More than two decades later, Heche claimed that she was dropped from the film until an intervention by Ford. "He called me the day after they said I wasn't gonna get it, because I took Ellen to the premiere, and Harrison Ford, he was a hero. He said, 'Frankly my dear, I don't give a damn who you're sleeping with. We're gonna make the best romantic comedy there is, and I'll see ya on the set'." Despite this, she admitted that her career suffered in the wake of the film's release. "I was in a relationship with Ellen DeGeneres for three-and-a-half years and the stigma attached to that relationship was so bad that I was fired from my multi-million dollar picture deal and I did not work in a studio picture for 10 years."

The film features stunt work with aircraft. The effects were produced without CGI assistance. The crash scene of the de Havilland Beaver was performed with a Huey helicopter suspending the unmanned aircraft with a 200 ft cable with the engine running.

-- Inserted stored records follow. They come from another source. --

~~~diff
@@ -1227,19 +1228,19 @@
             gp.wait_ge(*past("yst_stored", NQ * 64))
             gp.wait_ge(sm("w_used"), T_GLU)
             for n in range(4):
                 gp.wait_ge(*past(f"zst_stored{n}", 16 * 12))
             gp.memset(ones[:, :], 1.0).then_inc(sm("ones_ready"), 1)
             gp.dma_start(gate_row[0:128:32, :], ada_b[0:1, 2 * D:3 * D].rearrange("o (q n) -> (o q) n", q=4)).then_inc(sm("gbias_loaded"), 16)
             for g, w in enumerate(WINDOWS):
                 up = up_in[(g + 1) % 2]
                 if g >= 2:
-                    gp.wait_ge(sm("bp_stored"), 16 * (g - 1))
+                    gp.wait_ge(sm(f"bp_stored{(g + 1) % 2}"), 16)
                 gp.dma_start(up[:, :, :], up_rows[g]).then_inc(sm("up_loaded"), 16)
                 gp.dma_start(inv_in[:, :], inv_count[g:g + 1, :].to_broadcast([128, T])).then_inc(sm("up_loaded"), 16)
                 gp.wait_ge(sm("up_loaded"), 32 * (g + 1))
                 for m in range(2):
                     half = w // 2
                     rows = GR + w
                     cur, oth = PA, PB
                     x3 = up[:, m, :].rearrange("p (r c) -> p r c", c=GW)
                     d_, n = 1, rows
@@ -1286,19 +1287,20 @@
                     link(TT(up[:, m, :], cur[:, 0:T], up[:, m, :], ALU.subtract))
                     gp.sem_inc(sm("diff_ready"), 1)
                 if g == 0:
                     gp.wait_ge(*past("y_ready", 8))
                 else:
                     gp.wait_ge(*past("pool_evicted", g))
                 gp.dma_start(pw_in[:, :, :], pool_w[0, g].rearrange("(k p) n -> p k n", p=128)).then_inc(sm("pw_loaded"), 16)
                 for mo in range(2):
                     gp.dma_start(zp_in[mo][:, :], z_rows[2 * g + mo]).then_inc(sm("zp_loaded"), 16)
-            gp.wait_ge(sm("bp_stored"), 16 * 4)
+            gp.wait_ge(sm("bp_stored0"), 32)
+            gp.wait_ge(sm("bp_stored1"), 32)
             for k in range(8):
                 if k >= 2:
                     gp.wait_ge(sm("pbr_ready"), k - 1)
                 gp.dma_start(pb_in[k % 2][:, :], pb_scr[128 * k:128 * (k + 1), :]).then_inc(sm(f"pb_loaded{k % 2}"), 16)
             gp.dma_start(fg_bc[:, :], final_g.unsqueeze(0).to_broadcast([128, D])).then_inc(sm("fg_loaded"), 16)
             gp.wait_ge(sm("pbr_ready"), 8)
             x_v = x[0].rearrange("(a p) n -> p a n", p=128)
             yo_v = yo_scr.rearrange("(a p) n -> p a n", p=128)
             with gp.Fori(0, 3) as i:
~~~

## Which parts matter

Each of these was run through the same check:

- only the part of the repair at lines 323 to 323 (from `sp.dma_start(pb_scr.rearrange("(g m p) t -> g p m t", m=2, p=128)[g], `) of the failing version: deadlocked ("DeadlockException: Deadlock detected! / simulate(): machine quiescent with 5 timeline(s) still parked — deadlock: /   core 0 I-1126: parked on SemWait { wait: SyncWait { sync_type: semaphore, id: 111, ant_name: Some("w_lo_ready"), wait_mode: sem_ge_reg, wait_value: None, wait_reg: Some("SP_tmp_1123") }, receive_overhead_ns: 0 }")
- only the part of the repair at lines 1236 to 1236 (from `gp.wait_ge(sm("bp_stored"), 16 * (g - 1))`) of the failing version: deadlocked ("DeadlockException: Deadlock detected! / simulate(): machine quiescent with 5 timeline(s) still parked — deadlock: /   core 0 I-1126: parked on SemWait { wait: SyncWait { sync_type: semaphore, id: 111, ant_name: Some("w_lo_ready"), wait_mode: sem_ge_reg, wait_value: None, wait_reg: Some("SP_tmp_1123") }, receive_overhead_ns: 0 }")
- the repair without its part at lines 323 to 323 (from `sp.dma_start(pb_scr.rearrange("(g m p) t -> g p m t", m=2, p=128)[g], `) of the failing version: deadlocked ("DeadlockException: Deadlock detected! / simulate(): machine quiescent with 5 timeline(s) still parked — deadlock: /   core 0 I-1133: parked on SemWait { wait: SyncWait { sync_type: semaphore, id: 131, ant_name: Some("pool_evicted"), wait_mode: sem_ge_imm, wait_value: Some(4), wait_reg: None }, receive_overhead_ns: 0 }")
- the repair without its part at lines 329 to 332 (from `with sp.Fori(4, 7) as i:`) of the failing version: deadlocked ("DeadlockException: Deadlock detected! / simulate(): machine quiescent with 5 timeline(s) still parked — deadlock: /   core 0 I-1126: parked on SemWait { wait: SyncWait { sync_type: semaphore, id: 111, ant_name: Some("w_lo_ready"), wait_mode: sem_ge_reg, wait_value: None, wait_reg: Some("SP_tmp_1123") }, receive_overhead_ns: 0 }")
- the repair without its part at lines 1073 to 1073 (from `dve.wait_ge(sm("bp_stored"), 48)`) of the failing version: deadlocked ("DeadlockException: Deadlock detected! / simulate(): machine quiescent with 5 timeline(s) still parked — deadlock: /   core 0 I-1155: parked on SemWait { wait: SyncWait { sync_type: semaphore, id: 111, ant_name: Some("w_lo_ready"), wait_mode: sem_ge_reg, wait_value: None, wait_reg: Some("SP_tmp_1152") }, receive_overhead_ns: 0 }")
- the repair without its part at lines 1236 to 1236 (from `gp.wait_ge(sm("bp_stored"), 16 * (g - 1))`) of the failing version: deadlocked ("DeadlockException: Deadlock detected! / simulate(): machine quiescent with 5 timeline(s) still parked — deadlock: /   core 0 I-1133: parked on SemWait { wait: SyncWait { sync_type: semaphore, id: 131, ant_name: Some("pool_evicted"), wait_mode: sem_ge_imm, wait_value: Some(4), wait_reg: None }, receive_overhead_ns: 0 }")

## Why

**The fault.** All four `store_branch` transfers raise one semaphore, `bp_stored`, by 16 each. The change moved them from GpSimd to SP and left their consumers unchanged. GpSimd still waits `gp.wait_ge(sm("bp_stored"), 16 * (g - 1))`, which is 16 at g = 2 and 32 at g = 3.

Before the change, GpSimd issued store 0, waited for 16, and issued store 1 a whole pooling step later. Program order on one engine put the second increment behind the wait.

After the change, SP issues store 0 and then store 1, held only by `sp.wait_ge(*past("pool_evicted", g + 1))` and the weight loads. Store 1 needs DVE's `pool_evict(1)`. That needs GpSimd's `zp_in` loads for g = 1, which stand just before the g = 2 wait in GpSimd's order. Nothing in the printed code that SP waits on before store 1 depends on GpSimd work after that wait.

Harrison Ford is a certified pilot and did his own flying in the film, after fulfilling the insurance company's training requirements.

== Reception ==
===Critical response===
On review aggregation website Rotten Tomatoes, Six Days, Seven Nights holds an approval rating of 40% based on 43 reviews, with an average rating of 5.4/10. The site's critics consensus states: "A generally enjoyable, if completely forgettable piece of Hollywood fluff." At Metacritic, it has a weighted average score of 51 out of 100, based on 23 critics, indicating "mixed or average reviews". Audiences polled by CinemaScore gave the film an average grade of "B+" on an A+ to F scale.

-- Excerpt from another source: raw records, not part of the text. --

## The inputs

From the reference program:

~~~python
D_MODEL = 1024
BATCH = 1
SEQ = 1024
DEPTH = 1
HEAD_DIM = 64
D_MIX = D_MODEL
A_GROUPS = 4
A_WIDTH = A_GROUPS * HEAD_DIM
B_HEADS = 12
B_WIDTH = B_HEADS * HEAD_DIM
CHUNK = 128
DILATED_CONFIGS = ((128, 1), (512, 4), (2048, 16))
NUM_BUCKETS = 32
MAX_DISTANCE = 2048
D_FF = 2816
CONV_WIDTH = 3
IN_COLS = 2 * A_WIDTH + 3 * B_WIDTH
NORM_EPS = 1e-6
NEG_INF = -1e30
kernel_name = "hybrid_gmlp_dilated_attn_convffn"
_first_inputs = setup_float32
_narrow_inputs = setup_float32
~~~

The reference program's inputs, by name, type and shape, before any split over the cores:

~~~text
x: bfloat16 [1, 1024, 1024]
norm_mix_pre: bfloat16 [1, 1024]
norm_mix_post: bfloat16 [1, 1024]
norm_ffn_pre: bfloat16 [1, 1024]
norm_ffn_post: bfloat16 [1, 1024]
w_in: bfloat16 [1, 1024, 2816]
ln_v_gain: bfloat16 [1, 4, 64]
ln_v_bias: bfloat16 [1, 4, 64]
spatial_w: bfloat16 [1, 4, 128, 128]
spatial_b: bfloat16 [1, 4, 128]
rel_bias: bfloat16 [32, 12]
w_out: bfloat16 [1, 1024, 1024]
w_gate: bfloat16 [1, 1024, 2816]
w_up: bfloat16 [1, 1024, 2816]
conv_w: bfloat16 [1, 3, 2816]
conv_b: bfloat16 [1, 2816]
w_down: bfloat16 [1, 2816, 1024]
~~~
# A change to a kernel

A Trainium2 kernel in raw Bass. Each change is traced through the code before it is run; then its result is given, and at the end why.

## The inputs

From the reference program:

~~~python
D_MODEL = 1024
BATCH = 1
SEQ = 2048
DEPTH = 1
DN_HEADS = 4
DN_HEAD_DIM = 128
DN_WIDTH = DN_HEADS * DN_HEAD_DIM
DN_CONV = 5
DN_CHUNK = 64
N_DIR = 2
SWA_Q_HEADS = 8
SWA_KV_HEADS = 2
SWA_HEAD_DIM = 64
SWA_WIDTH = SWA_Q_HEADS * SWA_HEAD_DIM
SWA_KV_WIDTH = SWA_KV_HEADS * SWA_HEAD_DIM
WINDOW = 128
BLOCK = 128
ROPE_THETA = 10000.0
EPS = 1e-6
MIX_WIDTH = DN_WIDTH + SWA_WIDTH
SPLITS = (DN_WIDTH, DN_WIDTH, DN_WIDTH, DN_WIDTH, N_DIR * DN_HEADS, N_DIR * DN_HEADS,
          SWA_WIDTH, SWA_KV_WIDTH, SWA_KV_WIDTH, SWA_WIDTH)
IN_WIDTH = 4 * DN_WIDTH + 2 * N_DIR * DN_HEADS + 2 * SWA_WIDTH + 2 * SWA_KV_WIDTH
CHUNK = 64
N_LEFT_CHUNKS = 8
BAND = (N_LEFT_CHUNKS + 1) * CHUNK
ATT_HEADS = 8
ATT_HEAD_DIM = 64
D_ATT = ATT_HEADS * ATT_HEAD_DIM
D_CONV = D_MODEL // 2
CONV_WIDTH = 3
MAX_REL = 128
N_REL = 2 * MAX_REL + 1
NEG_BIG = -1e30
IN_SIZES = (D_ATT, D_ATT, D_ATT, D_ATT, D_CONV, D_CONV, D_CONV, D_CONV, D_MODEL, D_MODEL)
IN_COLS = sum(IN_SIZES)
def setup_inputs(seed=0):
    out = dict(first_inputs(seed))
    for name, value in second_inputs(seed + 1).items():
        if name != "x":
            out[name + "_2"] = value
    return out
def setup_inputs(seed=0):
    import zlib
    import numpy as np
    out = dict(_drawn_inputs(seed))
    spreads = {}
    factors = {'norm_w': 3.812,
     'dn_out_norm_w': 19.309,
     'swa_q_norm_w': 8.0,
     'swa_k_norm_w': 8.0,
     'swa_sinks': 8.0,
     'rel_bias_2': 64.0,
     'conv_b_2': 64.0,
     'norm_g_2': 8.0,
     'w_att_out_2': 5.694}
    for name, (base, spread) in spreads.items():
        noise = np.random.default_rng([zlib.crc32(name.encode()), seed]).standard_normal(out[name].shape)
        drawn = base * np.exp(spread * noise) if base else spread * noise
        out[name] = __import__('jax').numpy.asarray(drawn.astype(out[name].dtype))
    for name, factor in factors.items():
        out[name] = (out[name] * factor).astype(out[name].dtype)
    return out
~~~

Roger Ebert of the Chicago Sun-Times gave the film 21/2-stars-out-of-4. He wrote highly of the films leads, saying Ford had "an easy appeal" and Heche exhibited "unforced charm", yet the film overall "seems cobbled together out of spare parts". Leonard Maltin called the film "an entertaining romantic comedy", and gave it three out of four stars, while observing "an obvious setup is played out with great verve by the stars."

Frederic and Mary Ann Brussat of Spirituality & Practice called the film a "humorous romantic comedy" and also praised the leads: "Harrison Ford is perfectly cast as the kind of man anyone would want around in a jeopardy situation. Anne Heche displays plenty of spunk and sparkle as a woman whose life is altered by her adventures as a castaway."

===Box office===
Six Days, Seven Nights grossed $74.3 million in the United States and Canada, and $90.5 million in other territories, for a worldwide total of $164.8 million.

In its opening weekend the film made $16.5 million and finished in second, then made $10.7 million and $7.7 million the following two weekends.